**MATERIAL FOR THIS TASK**
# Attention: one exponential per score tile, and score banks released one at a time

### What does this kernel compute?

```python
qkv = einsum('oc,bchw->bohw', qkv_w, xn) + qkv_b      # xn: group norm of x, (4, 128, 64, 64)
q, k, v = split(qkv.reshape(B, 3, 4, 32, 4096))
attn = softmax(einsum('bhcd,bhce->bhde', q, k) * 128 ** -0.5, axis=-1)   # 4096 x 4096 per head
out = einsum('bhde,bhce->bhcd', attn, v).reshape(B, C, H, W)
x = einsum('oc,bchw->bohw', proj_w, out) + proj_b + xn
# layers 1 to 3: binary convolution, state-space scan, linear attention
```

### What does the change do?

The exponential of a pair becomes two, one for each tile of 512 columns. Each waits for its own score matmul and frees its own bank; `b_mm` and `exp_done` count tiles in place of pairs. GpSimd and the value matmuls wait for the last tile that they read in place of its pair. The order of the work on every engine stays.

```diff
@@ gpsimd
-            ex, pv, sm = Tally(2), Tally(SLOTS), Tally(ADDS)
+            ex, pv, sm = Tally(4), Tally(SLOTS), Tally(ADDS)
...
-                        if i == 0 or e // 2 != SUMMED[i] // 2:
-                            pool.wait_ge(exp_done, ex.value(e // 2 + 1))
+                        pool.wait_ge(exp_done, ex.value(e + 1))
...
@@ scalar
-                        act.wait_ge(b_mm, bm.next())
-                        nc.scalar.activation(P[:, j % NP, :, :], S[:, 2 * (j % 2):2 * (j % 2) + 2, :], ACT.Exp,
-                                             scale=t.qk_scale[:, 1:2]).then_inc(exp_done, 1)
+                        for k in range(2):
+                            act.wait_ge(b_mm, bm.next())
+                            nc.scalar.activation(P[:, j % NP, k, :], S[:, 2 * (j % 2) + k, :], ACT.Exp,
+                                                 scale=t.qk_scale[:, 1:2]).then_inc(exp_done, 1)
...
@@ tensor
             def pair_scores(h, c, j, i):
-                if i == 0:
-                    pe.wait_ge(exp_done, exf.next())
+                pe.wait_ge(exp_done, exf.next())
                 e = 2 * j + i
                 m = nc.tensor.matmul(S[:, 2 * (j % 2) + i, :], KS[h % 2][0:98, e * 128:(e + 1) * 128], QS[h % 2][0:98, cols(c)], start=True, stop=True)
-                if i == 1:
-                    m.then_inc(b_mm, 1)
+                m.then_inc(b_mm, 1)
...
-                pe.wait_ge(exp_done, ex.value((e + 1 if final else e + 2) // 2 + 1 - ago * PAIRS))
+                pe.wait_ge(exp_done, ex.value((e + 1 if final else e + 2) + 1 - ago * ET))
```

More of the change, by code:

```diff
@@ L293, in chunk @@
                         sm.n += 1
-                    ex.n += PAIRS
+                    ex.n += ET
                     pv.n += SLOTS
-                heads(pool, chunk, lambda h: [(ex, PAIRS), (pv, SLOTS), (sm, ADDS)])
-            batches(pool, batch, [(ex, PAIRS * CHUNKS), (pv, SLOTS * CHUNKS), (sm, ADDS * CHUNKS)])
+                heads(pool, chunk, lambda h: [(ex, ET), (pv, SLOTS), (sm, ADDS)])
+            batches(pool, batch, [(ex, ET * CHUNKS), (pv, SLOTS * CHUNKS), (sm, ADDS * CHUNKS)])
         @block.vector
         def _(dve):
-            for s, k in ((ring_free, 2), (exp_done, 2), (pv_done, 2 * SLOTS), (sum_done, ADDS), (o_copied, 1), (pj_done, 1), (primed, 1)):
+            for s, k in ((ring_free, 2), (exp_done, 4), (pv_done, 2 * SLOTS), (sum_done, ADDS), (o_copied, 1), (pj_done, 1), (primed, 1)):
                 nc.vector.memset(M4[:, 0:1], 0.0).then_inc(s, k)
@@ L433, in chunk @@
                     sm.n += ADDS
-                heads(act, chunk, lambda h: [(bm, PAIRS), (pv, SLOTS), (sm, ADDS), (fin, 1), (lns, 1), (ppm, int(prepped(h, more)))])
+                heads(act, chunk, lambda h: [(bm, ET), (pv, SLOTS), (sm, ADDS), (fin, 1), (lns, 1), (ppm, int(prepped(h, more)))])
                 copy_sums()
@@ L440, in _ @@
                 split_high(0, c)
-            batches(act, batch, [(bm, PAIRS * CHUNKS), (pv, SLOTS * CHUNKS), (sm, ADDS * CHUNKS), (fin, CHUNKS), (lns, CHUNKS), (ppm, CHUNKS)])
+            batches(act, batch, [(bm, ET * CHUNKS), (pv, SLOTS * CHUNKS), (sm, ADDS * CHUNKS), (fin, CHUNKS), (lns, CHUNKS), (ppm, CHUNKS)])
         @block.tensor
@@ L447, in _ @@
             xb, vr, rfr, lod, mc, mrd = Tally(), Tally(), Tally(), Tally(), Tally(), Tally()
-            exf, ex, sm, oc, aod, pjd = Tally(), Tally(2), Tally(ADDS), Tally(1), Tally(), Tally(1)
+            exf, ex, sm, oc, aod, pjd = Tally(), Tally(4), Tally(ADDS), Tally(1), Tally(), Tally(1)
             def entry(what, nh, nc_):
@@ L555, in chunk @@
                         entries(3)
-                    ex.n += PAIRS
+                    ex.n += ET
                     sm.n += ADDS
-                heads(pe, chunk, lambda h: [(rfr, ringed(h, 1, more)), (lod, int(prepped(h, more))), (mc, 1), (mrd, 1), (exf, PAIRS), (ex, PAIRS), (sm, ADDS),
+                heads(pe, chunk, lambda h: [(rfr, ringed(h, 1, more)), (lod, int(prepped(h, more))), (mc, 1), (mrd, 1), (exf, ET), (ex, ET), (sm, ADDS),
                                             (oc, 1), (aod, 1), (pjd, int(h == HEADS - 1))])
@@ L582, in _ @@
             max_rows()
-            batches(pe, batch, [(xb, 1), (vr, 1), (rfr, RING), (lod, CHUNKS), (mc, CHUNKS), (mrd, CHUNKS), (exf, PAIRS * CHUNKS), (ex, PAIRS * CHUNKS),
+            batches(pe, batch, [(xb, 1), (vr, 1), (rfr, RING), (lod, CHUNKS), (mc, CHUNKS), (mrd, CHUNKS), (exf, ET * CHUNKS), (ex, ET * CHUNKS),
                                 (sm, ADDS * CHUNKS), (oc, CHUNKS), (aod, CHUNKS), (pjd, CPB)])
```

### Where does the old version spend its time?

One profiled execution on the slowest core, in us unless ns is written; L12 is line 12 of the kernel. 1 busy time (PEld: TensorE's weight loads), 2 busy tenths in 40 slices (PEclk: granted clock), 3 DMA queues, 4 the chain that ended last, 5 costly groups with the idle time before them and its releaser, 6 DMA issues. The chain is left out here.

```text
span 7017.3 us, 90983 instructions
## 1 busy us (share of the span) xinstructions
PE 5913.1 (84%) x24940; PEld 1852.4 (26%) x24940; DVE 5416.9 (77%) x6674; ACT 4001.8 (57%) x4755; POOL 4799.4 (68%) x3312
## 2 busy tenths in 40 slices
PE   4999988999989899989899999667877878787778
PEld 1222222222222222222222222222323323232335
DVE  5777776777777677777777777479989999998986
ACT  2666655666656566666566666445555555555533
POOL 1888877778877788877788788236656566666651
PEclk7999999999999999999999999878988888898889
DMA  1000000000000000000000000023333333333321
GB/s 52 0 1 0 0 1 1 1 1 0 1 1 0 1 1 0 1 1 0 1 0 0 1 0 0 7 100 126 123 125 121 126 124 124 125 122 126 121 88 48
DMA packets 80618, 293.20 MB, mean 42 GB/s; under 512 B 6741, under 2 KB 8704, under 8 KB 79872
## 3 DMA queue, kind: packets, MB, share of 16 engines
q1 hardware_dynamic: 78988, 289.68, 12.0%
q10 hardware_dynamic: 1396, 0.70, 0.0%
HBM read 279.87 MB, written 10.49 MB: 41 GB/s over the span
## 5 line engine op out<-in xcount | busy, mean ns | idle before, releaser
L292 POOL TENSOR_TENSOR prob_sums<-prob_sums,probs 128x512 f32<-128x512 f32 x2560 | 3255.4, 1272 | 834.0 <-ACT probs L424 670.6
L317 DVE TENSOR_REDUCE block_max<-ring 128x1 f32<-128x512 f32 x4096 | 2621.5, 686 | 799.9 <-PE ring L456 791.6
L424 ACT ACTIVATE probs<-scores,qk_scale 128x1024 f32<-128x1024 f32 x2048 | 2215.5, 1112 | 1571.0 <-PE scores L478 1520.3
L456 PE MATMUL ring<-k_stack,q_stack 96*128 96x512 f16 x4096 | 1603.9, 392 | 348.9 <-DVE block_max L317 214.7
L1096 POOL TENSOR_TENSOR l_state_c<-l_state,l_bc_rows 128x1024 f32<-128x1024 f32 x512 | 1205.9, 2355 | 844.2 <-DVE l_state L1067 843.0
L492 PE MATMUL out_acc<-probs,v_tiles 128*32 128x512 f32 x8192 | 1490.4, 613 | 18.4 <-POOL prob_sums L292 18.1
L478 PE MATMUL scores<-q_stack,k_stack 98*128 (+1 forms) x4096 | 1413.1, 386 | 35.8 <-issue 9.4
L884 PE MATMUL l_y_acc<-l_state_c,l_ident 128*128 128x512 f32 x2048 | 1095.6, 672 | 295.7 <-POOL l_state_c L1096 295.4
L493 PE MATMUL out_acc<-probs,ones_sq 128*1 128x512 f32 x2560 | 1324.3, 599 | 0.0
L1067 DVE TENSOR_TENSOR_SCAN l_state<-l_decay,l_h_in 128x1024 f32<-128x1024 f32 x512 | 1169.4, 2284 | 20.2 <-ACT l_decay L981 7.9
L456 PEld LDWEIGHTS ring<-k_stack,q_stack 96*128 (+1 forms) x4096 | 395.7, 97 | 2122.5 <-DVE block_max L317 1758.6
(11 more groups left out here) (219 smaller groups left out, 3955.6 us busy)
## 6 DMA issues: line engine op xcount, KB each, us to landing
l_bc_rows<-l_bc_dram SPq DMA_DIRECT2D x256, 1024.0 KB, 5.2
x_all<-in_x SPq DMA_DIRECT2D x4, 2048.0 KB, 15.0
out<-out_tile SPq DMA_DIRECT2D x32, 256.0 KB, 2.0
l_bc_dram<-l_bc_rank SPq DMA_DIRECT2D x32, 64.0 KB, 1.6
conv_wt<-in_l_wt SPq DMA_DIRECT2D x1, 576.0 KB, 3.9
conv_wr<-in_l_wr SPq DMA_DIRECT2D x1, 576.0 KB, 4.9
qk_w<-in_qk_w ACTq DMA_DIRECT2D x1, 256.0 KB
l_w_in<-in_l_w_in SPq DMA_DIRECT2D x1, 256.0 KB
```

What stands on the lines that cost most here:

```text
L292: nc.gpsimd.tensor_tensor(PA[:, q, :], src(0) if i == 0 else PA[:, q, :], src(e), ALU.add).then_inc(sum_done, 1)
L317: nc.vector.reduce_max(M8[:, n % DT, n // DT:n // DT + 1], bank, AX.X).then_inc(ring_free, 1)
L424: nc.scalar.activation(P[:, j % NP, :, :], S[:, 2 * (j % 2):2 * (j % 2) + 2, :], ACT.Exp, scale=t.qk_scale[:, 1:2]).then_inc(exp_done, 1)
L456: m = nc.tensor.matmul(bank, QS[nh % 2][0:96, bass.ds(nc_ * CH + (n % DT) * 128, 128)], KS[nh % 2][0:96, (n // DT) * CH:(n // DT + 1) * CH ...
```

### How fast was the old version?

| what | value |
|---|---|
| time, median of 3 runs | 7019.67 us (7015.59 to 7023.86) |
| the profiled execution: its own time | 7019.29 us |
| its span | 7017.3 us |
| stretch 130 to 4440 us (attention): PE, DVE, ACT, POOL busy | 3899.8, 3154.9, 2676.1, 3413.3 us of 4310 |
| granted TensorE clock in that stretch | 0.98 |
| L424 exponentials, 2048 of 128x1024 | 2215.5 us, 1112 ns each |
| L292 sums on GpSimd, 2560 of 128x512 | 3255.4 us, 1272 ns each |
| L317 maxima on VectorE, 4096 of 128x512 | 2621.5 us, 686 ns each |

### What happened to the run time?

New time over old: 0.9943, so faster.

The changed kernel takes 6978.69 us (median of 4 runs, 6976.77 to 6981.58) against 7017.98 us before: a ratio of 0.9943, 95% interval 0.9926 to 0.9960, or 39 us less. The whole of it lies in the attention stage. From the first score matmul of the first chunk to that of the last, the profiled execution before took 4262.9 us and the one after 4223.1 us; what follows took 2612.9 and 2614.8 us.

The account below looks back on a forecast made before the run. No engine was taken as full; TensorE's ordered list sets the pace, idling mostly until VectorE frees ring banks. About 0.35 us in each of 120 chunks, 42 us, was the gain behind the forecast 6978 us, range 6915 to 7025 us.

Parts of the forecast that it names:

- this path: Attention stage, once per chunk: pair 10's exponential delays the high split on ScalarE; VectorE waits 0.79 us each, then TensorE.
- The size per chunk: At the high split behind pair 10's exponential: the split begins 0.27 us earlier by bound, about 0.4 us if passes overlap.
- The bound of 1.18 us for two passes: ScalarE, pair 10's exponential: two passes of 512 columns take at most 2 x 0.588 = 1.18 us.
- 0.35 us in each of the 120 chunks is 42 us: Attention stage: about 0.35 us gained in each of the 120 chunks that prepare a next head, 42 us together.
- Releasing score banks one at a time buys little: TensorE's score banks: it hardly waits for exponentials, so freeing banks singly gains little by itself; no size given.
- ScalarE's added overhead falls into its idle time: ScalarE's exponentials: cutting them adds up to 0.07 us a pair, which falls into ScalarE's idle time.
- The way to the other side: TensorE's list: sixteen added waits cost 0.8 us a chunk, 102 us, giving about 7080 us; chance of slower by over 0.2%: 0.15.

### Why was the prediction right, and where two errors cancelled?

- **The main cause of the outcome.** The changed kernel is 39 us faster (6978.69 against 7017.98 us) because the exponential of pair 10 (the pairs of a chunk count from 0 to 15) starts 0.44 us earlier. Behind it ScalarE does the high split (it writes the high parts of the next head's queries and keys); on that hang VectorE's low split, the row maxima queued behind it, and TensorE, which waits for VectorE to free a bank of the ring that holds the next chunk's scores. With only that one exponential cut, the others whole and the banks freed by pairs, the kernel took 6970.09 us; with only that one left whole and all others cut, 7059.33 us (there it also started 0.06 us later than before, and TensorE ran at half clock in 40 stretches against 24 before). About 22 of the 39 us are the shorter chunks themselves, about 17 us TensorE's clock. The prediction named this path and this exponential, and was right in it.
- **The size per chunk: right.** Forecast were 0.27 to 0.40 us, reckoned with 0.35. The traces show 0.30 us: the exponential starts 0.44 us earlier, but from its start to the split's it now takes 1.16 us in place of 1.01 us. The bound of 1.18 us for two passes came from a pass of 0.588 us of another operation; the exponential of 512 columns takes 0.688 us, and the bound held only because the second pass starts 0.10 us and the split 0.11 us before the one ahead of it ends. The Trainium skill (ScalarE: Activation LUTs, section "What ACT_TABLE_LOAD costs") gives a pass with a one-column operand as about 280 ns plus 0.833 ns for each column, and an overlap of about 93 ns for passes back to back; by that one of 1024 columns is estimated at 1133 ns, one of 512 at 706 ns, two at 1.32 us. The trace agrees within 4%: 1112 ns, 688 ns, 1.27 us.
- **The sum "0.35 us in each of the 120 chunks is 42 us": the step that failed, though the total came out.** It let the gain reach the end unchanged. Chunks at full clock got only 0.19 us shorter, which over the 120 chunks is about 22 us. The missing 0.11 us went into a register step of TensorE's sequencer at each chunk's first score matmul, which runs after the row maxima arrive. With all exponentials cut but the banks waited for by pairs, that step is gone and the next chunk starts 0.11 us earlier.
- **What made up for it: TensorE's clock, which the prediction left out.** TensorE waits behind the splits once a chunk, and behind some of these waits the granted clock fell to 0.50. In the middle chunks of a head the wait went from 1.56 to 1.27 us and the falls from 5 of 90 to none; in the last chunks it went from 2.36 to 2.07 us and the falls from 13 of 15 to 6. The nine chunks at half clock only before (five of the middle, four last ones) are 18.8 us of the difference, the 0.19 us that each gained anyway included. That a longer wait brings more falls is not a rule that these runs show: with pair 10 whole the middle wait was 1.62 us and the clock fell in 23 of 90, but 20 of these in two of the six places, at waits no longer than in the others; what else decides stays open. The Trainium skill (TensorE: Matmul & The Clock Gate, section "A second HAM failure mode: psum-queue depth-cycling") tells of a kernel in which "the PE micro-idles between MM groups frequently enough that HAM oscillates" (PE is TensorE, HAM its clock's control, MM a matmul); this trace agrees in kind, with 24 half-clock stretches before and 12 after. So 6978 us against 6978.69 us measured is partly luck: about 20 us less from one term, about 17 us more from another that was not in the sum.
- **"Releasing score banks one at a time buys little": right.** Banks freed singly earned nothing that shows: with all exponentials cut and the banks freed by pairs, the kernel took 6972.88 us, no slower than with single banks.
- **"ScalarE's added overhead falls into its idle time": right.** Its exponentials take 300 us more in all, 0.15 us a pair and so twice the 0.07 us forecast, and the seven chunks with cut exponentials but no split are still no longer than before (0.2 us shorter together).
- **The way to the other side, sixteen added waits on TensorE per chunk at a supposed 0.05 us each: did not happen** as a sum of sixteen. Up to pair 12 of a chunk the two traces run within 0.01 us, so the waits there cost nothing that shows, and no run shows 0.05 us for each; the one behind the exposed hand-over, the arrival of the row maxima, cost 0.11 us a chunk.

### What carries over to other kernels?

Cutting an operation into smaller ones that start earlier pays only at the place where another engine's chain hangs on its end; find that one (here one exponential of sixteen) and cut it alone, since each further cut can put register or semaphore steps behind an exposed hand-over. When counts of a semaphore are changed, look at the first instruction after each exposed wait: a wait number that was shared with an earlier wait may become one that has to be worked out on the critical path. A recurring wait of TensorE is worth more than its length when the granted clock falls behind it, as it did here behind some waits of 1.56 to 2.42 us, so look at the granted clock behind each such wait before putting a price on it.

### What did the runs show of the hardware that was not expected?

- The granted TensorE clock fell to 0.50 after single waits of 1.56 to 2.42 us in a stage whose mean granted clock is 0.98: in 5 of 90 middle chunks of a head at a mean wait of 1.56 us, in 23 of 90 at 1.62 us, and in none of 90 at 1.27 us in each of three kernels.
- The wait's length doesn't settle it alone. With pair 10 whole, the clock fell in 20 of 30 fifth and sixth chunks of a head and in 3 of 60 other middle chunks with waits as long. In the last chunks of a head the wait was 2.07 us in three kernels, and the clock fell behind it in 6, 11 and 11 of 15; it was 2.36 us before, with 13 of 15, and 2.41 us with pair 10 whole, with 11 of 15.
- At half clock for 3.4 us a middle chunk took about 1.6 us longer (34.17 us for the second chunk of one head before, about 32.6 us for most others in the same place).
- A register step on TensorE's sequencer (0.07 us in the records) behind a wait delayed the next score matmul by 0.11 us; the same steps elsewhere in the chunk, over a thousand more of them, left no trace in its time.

**TASK**
All lines of the data that hold "reshape" need to be copied.

**ANSWER SECTION**
q, k, v = split(qkv.reshape(B, 3, 4, 32, 4096))
out = einsum('bhde,bhce->bhcd', attn, v).reshape(B, C, H, W)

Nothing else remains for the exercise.